Figure 5 in the main text was derived from these surfaces by adopting a top-view and by adding the agent’s trajectories color-coded according to the attractor the agent is tending to at each point in time (the surfaces in the figure appear pixelated because the equilibria take time to process and were hence calculated only at a certain sampling of the region).
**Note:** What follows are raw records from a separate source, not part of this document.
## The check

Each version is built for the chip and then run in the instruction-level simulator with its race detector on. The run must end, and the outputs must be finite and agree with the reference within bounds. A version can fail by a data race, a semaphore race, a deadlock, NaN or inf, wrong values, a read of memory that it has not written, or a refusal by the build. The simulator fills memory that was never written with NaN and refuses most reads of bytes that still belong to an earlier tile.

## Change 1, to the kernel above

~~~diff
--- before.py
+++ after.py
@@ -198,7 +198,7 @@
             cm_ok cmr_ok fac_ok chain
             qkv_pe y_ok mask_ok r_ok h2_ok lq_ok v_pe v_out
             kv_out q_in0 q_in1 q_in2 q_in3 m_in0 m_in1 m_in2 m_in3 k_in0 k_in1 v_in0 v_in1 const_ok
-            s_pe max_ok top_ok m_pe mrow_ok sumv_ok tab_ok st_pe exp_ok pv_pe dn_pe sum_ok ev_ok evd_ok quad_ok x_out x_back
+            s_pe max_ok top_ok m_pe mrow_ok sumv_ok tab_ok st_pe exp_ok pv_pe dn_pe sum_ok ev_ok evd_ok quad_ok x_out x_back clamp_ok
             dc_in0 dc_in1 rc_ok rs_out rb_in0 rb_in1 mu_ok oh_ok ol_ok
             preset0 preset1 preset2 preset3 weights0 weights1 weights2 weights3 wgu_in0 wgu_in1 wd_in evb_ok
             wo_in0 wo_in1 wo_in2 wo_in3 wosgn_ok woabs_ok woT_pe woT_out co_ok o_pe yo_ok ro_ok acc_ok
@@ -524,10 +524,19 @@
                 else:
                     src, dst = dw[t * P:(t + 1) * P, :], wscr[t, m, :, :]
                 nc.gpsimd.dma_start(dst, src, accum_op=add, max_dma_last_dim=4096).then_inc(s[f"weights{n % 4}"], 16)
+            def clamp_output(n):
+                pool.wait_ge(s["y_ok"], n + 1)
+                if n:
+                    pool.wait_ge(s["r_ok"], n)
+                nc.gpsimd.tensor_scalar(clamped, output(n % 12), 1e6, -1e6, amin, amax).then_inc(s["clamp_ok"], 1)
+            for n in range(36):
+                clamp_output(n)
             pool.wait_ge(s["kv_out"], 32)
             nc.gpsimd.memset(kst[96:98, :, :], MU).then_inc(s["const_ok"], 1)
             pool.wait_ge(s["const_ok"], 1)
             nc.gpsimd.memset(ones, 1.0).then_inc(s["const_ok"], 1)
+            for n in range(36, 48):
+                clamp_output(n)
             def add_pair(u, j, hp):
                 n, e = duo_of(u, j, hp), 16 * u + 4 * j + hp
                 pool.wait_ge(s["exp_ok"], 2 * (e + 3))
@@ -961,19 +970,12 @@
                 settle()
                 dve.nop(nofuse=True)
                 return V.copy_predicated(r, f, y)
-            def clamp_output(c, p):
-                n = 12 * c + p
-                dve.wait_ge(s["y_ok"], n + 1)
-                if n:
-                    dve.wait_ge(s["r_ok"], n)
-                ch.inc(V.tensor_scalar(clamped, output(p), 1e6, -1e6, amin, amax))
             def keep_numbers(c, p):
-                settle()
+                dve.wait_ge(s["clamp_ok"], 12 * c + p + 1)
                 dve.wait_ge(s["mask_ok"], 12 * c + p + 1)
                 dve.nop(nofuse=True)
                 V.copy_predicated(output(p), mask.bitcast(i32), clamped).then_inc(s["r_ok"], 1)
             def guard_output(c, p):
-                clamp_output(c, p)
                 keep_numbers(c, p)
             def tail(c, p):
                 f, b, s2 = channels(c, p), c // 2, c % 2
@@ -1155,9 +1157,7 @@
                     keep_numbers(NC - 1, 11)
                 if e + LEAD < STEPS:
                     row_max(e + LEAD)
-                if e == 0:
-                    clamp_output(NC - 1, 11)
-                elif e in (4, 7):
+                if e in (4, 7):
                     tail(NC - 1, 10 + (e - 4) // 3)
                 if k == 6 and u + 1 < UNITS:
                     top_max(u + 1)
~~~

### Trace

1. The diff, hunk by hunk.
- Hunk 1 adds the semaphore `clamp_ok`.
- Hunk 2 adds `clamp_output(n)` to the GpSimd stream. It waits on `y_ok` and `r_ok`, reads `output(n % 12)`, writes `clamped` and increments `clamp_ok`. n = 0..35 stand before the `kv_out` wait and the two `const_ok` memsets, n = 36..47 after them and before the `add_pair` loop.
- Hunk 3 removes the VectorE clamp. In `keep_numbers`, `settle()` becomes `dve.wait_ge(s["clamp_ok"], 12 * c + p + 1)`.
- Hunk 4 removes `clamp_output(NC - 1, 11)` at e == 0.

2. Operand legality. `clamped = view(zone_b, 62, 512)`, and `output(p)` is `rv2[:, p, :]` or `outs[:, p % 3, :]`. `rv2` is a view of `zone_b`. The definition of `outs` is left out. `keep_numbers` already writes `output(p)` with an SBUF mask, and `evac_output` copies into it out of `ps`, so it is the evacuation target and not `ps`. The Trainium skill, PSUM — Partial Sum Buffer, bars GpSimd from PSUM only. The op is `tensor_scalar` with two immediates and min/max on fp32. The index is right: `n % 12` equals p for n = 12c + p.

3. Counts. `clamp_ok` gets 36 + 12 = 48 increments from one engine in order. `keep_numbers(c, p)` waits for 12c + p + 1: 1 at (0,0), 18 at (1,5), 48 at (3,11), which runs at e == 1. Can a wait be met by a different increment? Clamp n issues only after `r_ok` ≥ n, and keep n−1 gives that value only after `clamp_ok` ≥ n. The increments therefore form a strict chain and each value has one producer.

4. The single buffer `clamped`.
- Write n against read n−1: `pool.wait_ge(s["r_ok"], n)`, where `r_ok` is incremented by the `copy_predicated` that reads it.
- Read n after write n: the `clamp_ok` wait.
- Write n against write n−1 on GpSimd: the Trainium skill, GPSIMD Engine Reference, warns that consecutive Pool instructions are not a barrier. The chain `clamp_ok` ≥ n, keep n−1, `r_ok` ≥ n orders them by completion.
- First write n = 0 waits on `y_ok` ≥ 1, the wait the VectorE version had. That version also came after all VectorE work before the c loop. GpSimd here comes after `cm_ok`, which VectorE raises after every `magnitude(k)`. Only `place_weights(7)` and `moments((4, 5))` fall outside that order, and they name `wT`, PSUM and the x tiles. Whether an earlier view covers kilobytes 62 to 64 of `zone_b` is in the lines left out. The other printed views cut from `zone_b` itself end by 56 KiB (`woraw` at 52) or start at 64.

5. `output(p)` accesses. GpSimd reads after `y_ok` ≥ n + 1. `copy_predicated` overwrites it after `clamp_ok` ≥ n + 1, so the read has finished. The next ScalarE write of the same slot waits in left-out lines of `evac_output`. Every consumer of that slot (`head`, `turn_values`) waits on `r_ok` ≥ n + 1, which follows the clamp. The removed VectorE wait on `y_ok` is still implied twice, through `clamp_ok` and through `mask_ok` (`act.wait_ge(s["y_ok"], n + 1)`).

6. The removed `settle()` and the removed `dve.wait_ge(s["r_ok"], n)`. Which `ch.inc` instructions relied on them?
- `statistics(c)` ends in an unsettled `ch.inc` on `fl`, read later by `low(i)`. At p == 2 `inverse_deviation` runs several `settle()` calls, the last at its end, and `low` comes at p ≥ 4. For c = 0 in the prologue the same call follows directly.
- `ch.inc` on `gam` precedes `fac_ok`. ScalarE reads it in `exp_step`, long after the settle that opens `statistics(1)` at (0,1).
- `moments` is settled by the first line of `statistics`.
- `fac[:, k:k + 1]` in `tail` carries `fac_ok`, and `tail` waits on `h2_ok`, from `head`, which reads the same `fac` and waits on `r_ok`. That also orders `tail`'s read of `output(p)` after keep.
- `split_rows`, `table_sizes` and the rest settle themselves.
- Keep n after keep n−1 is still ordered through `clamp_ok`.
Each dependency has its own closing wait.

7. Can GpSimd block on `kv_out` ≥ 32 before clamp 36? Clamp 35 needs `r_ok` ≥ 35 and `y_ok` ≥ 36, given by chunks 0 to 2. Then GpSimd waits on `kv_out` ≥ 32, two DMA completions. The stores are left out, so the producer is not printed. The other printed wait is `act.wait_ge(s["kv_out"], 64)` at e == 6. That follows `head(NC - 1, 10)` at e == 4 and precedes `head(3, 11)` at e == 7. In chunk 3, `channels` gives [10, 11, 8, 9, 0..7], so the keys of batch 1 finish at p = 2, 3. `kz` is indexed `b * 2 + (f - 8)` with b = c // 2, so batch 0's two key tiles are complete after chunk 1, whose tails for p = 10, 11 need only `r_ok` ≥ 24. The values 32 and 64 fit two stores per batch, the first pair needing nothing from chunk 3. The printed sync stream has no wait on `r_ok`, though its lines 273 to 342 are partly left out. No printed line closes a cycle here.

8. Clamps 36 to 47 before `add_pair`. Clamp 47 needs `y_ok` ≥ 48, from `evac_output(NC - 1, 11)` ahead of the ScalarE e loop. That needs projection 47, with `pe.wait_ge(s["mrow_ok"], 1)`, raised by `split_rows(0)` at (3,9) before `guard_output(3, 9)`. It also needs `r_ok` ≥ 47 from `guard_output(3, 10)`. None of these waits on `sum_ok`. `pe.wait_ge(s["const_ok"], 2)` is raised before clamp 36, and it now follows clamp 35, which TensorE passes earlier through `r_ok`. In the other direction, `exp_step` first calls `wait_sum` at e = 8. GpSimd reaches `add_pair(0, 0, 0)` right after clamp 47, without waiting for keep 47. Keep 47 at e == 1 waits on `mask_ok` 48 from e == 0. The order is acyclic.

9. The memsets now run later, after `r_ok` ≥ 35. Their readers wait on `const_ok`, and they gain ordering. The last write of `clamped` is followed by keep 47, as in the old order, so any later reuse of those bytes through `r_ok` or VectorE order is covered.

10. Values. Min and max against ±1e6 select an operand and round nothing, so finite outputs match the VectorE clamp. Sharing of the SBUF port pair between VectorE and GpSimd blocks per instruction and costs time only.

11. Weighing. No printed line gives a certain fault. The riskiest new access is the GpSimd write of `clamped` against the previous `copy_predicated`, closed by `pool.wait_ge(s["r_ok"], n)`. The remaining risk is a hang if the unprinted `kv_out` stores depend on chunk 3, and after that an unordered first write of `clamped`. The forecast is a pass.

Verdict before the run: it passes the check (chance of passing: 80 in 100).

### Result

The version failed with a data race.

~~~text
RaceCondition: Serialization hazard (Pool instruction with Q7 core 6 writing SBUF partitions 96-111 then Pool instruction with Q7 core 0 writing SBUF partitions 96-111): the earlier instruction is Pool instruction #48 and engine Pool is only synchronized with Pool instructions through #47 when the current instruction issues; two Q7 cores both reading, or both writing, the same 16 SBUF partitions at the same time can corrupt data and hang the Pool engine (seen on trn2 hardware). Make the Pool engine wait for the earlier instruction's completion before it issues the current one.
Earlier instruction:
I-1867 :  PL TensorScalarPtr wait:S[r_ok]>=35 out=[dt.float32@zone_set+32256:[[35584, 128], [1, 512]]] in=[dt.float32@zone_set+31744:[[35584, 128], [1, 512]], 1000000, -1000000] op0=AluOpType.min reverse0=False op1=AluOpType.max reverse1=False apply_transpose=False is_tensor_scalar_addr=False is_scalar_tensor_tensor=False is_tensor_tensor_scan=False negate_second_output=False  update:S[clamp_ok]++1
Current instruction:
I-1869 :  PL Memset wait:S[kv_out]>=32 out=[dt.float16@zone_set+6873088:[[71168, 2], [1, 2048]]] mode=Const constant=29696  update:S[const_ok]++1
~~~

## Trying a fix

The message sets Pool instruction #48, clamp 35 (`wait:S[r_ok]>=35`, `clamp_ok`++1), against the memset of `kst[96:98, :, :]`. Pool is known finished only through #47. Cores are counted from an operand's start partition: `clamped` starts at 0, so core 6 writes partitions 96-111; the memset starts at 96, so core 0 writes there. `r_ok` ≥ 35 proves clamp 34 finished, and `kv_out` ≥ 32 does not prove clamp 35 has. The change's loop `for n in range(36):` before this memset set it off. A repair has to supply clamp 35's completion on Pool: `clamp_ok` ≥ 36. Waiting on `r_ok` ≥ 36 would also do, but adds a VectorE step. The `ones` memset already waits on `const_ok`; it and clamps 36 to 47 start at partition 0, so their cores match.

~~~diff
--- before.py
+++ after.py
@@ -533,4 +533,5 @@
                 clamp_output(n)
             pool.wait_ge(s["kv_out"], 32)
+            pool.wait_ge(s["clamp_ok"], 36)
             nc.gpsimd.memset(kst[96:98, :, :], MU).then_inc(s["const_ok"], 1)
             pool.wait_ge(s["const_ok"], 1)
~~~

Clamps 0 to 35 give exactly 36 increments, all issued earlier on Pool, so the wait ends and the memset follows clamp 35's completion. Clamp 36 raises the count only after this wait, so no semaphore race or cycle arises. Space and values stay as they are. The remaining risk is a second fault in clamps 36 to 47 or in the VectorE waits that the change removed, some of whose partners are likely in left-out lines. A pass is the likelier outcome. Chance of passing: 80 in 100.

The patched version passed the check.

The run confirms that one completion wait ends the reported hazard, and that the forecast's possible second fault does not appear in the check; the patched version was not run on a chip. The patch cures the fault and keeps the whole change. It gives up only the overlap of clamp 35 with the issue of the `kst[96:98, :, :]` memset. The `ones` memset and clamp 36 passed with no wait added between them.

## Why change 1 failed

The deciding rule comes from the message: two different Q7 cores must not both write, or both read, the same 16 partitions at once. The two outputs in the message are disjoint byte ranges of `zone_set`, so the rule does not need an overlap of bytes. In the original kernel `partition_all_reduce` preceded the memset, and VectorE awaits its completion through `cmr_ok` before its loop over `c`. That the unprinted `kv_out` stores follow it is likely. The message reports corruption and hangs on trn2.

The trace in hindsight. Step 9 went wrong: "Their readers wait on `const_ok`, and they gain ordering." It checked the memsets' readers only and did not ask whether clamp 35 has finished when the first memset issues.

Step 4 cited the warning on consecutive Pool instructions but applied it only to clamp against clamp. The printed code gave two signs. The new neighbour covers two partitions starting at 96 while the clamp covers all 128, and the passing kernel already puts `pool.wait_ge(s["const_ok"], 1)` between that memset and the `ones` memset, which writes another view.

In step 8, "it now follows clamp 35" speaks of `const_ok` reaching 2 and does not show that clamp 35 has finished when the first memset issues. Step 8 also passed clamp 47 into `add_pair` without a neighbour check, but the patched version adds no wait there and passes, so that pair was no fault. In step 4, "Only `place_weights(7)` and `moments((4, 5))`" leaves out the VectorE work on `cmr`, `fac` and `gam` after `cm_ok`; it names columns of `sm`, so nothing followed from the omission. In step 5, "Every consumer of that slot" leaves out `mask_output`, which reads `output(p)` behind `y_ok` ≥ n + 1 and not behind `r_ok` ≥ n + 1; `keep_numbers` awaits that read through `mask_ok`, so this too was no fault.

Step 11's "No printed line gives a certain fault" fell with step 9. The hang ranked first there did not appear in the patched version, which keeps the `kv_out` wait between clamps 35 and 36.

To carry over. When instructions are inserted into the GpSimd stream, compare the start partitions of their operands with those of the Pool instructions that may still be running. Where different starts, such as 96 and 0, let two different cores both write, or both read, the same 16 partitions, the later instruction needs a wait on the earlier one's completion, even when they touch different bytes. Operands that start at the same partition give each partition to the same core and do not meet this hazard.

As mentioned in Section “A Minimal Model: Categorical Perception,” we can describe the SM habitat also in terms of the sensory consequences that result from the agent acting on initial sensory perturbations for a certain period of time. A precise method would simulate the agent starting at all possible pairs of position and velocity and compare how sensory values change after a given amount of time. Here we use an approximation only. First, we calculate the sensory stimulation for all combinations of initial position and commanded velocity s0 = s(p0, v0). Next, we identify the steady-state velocity vs for (constant) sensory state s0 as given by the attractor landscape. We then assume that the system relaxes toward the attractor, and hence that the agent’s velocity will change a small proportion from v0 toward vs: dv = (vs − v0)/k. Given this change in velocity we can calculate the new sensor reading s1 at the new position [p0 + v0?dt, v0 + dv], and finally calculate the change in sensor reading s1 − s0. The result is a single diagram that summarizes, in an approximate fashion, the functional relation between sensors and motor commands while taking into account the agent’s internal dynamics. The procedure is informative for a sufficiently small finite change, and parameters were chosen in accordance with the timescales of the system (in this case, k = 0.5). For the two environmental conditions this is shown in Figure A5.
Figure A5. Sensorimotor habitat. Change in sensory reading as agent moves a small proportion from its initial position and velocity toward its steady-state velocity. Bright areas indicate increased, dark areas reduced sensor values.
One can see that for areas of initially negative sensory stimulation (see e.g., p = −0.05, v = −0.5 in SM environment above, Figure 4), the tendency is to move toward more positive positions (see corresponding area in attractor landscape), and hence more positive sensory stimulation (i.e., positive change). For positive sensory stimulation, the tendency is to move toward more negative values (negative change). In fact, the surface resembles a negative image of the SM environment. One can interpret this surface as implementing the SMC rule “if the sensor currently reports a positive value, move such as to make it more negative, and vice versa.” Since sensor readings are also proportional to the slope of the bell shape, this rule explains why the agent should come to oscillate back and forth in an area where this change is small.